Erdogan’s posturing, along with his work behind the scenes, has had a palpable effect. Polling and statistics have shown ever increasing disillusionment with Germany. Brookings data has shown that Turkish-German attachment to Turkey rose from 40 percent in 2010 to 49 percent in 2015. During this period, attachment to Germany fell from 26 percent to 19 percent. 2018 data from the University of Duisberg-Essen also showed a lack of interest in German politics compared to Turkish politics, among Turkish-origin Germans.
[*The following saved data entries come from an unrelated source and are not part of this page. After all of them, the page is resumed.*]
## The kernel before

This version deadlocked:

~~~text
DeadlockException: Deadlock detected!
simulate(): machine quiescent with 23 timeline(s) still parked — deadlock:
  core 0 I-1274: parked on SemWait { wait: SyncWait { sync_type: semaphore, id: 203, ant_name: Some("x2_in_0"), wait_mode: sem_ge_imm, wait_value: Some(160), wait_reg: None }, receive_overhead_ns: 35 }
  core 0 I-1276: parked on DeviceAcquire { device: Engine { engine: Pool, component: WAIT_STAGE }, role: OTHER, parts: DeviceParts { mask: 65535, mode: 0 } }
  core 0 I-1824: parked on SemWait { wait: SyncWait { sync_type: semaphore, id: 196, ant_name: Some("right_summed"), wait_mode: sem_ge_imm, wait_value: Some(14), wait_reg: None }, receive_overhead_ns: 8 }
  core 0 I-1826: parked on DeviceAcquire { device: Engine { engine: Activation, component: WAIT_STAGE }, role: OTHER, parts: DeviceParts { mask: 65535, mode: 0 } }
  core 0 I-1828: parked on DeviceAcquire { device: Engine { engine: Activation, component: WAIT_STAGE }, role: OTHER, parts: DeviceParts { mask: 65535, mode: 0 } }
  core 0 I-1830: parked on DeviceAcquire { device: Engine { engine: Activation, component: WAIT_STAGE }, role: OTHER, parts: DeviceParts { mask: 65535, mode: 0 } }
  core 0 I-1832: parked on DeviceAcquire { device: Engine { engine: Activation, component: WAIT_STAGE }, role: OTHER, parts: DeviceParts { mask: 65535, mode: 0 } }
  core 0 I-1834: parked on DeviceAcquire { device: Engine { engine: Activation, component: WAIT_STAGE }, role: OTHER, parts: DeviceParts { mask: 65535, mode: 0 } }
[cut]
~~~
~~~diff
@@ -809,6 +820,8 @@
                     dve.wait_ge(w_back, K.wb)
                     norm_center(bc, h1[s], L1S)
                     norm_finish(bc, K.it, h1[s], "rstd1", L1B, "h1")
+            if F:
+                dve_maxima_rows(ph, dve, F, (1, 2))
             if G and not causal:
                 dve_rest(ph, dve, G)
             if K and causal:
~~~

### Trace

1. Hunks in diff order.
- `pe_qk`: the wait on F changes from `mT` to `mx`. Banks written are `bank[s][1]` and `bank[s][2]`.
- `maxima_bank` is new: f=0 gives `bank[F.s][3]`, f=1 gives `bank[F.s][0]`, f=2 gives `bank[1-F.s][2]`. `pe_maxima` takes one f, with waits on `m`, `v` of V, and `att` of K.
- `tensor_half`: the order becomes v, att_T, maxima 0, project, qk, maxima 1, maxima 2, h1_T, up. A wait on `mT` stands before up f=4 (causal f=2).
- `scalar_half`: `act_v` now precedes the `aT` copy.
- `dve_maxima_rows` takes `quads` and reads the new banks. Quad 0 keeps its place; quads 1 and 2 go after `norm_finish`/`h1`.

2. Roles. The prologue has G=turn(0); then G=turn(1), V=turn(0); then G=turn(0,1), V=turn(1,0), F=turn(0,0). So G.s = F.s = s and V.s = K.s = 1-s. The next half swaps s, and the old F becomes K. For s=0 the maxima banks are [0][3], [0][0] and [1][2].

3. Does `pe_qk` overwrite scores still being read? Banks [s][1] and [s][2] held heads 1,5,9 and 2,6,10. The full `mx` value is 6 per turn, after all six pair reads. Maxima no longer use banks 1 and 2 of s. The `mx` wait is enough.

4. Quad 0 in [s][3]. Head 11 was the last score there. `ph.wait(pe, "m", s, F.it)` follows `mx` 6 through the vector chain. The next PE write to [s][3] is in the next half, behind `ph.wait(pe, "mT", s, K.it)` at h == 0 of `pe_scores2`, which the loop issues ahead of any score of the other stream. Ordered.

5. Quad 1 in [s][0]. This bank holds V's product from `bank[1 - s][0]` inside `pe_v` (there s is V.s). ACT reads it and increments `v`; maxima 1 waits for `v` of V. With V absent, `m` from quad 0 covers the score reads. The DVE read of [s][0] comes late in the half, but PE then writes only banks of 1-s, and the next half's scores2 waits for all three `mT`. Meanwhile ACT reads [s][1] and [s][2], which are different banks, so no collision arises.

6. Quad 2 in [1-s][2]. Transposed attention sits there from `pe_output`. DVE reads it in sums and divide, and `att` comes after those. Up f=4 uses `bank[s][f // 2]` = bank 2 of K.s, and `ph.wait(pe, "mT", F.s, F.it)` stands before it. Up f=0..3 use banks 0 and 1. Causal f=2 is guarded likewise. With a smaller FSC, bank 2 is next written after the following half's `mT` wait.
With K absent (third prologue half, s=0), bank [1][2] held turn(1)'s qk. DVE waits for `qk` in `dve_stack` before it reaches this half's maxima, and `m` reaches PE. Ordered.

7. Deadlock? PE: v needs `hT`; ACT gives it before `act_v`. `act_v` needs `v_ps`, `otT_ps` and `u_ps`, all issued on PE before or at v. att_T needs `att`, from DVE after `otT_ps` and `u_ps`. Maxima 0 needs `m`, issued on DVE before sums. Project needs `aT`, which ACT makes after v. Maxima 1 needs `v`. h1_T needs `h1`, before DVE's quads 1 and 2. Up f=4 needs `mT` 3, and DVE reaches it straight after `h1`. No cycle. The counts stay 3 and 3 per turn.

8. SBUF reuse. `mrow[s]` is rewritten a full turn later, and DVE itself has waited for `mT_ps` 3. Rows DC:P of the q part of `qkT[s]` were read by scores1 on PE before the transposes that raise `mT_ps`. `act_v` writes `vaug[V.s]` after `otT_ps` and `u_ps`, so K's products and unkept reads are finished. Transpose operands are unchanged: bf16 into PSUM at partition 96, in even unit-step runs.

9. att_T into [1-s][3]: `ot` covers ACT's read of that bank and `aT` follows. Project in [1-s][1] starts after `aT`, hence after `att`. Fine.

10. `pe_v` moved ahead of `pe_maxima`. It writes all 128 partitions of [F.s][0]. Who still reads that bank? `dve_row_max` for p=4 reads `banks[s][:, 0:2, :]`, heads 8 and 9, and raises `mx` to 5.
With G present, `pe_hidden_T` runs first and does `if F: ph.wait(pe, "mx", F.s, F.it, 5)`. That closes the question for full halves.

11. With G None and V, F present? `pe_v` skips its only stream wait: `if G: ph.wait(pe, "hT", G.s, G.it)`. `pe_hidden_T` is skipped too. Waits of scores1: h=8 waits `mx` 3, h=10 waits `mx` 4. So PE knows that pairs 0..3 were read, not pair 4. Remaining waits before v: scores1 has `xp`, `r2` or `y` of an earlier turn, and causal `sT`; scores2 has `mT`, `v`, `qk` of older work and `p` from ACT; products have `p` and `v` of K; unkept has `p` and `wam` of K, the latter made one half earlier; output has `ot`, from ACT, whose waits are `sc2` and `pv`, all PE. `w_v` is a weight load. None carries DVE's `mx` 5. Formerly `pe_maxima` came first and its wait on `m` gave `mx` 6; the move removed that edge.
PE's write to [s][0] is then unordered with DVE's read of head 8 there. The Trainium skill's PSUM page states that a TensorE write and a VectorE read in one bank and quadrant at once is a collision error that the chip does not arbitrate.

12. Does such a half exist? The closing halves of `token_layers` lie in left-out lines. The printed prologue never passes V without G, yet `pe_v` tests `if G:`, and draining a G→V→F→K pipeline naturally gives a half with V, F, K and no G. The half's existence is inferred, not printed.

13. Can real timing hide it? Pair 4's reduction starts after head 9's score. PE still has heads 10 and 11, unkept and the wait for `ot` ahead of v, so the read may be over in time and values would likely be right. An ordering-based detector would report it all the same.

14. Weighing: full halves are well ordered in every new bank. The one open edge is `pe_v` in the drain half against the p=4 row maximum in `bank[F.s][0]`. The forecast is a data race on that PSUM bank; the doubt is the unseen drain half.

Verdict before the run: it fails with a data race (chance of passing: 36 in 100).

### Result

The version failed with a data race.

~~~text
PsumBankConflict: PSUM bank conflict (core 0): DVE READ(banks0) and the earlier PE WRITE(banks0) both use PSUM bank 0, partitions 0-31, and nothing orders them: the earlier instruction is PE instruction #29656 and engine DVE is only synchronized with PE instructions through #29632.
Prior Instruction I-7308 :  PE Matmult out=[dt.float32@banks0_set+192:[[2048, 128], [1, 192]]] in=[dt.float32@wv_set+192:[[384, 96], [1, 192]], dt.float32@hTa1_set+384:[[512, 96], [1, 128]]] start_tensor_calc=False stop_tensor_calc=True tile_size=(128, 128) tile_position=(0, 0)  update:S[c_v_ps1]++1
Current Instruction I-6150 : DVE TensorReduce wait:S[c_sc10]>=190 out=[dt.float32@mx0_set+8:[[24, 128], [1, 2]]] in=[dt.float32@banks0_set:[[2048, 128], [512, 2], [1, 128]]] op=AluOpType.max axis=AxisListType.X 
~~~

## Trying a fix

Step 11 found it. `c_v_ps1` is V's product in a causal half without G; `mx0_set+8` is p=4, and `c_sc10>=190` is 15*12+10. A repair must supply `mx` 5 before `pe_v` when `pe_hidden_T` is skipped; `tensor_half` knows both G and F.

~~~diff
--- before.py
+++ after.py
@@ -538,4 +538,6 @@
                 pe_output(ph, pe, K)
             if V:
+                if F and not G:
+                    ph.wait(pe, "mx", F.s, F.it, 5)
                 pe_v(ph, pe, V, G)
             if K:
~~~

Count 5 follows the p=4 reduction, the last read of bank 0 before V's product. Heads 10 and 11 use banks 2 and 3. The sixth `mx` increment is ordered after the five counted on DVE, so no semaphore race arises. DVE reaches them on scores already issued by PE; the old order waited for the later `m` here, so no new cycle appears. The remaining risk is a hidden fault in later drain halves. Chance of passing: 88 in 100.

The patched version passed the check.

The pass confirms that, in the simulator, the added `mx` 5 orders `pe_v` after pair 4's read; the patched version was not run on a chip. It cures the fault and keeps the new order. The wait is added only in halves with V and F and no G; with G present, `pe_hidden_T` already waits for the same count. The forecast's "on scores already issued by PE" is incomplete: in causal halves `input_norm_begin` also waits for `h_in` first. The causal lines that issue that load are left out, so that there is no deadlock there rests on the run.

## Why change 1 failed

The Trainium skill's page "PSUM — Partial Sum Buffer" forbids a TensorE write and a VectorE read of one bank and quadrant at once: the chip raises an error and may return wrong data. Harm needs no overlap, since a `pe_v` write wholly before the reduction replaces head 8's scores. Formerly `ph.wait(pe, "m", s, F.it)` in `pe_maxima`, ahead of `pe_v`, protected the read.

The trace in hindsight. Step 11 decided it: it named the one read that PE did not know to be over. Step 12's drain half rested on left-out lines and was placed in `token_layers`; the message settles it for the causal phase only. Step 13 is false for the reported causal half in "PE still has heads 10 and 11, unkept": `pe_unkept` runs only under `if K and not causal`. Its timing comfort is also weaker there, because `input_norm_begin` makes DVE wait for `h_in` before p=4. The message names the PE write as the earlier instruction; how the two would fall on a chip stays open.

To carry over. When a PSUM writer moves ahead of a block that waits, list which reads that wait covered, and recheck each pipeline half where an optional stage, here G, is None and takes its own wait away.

This is further echoed by DATA4U survey data from 2020.  On a scale of 1-10, ‘Turkishness’ ranked 8.10 in importance among Turkish-heritage Germans – as opposed to a German identity importance score of just 5.37. It is clear as day that there is an uncomfortable degree of disillusionment amongst Turkish Germans – a form of national detachment that should worry those in Germany who prioritise social cohesion and migrant political incorporation.
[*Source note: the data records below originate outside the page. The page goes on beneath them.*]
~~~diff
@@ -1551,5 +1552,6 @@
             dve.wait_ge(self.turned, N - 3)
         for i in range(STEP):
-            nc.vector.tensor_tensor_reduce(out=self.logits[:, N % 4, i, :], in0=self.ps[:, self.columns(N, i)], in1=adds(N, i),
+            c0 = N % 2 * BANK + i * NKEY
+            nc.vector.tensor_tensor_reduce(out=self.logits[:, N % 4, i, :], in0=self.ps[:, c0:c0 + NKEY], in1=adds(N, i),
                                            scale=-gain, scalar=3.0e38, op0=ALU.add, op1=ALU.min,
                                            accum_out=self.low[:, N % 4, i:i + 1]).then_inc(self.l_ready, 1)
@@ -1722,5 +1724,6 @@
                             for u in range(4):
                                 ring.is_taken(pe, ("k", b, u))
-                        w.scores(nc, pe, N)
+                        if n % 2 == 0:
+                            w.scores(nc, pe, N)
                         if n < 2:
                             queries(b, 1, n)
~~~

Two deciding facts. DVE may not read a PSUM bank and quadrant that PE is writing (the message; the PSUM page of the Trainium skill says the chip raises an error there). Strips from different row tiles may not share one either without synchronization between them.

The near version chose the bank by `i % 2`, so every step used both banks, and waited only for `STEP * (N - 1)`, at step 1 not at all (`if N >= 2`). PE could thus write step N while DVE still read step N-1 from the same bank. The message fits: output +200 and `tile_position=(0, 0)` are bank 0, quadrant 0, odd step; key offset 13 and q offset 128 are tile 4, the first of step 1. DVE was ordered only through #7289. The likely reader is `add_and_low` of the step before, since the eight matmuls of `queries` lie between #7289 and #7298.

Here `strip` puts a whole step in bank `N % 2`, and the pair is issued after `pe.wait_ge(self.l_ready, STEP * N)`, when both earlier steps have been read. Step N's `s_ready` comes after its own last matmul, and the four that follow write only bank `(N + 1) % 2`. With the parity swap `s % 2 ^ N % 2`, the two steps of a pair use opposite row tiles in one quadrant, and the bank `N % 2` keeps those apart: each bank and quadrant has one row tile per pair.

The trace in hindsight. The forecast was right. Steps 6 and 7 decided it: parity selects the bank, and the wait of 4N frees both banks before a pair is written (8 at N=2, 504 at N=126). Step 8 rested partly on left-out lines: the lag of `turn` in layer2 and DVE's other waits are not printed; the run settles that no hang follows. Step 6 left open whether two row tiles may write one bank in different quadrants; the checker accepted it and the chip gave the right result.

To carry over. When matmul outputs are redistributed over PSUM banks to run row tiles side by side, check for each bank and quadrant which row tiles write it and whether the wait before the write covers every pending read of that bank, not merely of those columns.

2016 Münster University data also shows that 47 percent of Turkish-Germans believe that following the core tenets of Islam are more important than the laws of Germany. This is striking considering the role Islamist rhetoric plays in Erdogan’s appeal. Further compounding this, the same 2020 DATA4U survey also showed German political figure favourability. Merkel averaged a rating of 5.32 out of 10, overshadowing the likely incoming Chancellor Olaf Scholz’s dismal rating 3.65.

Scholz’s low rating indicates a lack of respect for him among Turkish-Germans. With Merkel’s exit, the data suggests that more Turkish-Germans will soon pledge their political loyalty to Ankara than Berlin. Unfortunately for Scholz, with the SPD’s current coalition plans, his grasp on power is minimal. He will have no choice but to rely on Turkish-German votes. Given this, if Erdogan were to term Scholz an enemy of his diaspora – as he has with other European political leaders – Scholz could find votes swinging against him, with Erdogan seeing the balance of power swinging towards him.

The neo-Ottoman aspirations of the ‘New Sultan’ could be the solution to economic and political stagnation at home. Just as the Sultans of old looked westward with glee, Erdogan could look to re-establish his hegemony over Anatolia with a push west. Erdogan knows he can threaten social cohesion in European countries such as Germany through his Islamist-nationalist rhetoric which resonates with Turkish-origin people in Europe who feel disconnected from their domestic political institutions. Erdogan has a veritable toolbox of political mischief ready to unpack to exert further influence in Europe and to catalyse anti-authority sentiments in Turkish-origin communities in major European countries.

As the sun sets on Merkel’s Germany, Erdogan will see Scholz’s accession as a new dawn for pan-Turkish aspirations.